--- Information supplied Enclosed Below ---

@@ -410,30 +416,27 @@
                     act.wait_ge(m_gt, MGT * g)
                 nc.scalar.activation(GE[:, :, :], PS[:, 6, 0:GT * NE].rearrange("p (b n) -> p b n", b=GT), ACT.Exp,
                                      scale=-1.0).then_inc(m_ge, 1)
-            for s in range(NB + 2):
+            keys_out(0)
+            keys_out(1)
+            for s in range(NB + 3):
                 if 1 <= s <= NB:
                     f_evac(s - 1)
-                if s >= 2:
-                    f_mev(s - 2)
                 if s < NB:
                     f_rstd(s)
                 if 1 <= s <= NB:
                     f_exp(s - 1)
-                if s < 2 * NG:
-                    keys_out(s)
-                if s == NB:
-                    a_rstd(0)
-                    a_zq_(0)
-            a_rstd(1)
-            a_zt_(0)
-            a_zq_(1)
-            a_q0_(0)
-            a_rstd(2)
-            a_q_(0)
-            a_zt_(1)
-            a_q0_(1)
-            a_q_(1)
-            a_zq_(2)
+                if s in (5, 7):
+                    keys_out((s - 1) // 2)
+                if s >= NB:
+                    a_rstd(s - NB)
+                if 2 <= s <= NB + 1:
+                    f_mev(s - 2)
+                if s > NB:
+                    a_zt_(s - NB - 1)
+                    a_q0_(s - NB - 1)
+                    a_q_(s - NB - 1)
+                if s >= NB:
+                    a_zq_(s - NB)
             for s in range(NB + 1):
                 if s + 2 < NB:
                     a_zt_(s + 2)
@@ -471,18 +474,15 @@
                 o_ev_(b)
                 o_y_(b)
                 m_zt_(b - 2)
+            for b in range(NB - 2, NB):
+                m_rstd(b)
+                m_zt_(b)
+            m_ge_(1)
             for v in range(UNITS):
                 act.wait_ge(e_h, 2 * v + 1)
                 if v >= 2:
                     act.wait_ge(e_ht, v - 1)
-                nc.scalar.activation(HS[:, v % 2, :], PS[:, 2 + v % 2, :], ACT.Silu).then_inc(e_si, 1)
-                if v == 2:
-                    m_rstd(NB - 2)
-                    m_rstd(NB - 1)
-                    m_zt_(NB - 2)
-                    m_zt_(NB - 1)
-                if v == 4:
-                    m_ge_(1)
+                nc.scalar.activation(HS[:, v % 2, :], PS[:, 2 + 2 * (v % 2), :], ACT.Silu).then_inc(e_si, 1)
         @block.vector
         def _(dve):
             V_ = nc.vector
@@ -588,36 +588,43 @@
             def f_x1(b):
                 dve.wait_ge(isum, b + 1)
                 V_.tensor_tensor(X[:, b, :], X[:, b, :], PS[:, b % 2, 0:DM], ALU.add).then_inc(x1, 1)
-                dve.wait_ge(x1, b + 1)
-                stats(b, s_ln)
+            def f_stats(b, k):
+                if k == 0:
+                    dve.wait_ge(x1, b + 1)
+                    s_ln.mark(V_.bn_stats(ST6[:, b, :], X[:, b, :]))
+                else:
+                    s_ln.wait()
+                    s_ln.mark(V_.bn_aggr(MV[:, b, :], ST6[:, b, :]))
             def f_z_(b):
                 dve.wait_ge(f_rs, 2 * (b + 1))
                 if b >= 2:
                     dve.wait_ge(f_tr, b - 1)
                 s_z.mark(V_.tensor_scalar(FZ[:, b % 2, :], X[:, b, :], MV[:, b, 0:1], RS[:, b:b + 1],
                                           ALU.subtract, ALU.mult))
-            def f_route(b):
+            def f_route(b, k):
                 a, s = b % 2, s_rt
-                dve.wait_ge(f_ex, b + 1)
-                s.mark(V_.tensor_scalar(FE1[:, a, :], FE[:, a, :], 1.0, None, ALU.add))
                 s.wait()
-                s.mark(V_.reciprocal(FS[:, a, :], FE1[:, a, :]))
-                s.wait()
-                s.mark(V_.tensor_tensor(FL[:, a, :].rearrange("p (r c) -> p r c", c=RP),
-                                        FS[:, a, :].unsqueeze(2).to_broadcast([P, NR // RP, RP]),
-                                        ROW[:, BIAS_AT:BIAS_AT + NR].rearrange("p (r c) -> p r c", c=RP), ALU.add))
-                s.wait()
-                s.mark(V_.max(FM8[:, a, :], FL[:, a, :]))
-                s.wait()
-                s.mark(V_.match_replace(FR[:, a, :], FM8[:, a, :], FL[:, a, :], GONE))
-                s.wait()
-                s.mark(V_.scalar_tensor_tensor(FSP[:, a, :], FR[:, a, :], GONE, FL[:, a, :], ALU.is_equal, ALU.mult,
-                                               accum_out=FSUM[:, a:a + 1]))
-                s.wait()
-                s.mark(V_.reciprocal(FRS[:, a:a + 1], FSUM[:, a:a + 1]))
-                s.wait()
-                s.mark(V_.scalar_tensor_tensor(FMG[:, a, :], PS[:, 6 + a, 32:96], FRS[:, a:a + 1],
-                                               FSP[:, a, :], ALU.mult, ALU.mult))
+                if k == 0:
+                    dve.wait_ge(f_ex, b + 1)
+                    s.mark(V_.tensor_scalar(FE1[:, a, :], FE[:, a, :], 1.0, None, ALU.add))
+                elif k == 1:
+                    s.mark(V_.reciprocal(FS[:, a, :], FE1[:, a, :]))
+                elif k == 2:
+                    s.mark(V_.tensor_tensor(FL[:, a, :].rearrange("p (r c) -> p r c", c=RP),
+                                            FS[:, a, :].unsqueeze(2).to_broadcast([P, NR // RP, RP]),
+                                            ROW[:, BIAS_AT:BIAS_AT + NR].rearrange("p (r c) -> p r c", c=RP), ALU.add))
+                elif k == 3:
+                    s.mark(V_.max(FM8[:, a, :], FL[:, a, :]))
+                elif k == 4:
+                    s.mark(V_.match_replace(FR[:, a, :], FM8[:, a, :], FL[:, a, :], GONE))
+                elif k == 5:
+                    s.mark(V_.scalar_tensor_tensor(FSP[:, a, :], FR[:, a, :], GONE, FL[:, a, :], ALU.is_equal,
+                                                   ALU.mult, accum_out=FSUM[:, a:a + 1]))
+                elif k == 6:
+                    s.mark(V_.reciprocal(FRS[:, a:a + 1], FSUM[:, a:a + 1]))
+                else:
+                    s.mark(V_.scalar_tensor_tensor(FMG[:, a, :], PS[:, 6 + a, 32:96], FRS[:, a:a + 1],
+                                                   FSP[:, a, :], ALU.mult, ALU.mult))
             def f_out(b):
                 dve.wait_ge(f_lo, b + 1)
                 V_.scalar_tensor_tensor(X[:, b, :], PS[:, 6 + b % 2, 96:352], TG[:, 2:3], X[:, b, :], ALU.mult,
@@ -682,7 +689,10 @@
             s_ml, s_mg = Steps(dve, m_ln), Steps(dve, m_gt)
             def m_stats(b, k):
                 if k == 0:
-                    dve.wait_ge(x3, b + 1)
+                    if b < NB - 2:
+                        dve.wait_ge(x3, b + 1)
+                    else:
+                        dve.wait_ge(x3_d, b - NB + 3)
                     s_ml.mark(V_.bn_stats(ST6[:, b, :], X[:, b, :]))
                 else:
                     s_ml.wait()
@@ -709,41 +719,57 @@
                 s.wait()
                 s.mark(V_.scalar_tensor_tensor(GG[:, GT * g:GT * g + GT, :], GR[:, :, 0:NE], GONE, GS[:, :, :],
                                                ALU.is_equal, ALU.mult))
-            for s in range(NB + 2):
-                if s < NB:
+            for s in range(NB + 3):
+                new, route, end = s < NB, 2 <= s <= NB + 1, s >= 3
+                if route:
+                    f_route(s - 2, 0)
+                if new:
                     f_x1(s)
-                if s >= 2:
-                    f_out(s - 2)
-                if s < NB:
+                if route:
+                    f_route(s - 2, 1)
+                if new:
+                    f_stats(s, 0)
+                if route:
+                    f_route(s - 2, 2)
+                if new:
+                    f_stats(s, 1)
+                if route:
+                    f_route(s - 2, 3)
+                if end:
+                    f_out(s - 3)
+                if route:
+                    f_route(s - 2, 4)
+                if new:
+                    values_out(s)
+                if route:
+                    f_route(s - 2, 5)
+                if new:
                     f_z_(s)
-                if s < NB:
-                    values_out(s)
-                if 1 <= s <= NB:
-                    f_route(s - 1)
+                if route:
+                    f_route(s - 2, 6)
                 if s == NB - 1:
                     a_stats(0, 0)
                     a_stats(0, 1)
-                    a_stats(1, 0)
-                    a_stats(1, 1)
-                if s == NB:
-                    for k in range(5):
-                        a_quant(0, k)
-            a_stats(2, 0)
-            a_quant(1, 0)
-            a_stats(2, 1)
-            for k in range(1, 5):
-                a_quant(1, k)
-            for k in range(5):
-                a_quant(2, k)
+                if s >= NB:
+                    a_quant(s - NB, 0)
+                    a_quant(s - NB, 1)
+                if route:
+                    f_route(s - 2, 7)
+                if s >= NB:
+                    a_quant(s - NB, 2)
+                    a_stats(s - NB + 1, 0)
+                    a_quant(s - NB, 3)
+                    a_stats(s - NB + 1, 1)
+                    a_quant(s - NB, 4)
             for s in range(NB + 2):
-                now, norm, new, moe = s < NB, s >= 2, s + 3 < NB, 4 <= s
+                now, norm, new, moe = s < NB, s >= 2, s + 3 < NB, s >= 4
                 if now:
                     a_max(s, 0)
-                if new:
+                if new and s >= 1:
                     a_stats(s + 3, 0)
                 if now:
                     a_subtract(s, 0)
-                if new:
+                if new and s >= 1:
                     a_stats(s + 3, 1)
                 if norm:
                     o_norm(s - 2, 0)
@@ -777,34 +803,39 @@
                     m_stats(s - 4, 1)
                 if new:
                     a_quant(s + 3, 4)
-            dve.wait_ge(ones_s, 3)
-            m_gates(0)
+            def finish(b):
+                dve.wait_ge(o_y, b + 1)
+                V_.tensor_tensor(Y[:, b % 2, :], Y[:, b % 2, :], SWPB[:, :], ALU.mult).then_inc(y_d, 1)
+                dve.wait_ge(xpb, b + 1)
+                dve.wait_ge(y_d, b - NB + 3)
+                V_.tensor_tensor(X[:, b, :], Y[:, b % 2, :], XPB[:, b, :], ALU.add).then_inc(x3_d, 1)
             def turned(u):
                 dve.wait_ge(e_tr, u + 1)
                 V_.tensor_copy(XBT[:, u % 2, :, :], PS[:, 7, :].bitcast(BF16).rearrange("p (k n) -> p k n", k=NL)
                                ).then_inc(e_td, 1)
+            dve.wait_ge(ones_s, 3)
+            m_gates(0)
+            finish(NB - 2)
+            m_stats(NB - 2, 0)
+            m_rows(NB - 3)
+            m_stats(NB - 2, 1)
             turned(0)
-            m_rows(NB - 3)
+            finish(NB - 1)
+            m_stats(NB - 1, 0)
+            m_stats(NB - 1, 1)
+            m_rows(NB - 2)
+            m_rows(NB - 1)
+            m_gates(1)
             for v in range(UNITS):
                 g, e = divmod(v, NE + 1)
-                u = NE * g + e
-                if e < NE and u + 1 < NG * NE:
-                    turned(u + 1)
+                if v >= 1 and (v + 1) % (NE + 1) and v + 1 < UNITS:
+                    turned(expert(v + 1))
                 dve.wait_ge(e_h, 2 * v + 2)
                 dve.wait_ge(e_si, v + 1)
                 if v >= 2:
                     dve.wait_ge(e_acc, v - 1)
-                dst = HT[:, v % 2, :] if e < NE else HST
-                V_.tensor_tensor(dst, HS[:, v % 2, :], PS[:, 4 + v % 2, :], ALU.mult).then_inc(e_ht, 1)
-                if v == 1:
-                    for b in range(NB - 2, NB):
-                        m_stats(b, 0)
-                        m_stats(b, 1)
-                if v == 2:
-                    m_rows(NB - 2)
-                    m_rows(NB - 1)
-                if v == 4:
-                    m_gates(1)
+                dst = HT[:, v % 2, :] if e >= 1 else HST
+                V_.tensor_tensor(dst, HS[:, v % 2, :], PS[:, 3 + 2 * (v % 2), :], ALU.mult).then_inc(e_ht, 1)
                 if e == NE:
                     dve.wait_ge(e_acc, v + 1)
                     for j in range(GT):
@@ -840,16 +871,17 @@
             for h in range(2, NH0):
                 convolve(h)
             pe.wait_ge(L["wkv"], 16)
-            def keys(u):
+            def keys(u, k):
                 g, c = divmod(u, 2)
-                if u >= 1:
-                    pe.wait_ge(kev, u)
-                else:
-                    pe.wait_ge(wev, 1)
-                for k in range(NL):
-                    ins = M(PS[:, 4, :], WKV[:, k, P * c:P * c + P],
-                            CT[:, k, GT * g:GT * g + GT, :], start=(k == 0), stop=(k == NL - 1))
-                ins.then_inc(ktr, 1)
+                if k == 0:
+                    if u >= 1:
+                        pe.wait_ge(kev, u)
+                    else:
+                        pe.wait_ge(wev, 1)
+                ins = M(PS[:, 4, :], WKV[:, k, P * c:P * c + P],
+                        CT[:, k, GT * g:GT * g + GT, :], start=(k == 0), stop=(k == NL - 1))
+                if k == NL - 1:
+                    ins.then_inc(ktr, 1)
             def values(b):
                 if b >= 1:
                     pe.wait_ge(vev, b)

--- End of Enclosed Information supplied ---

# Exercise details:
Find each line in the data above with the word "start", then copy it.

# Output for this exercise:
-                            CT[:, k, GT * g:GT * g + GT, :], start=(k == 0), stop=(k == NL - 1))
+                        CT[:, k, GT * g:GT * g + GT, :], start=(k == 0), stop=(k == NL - 1))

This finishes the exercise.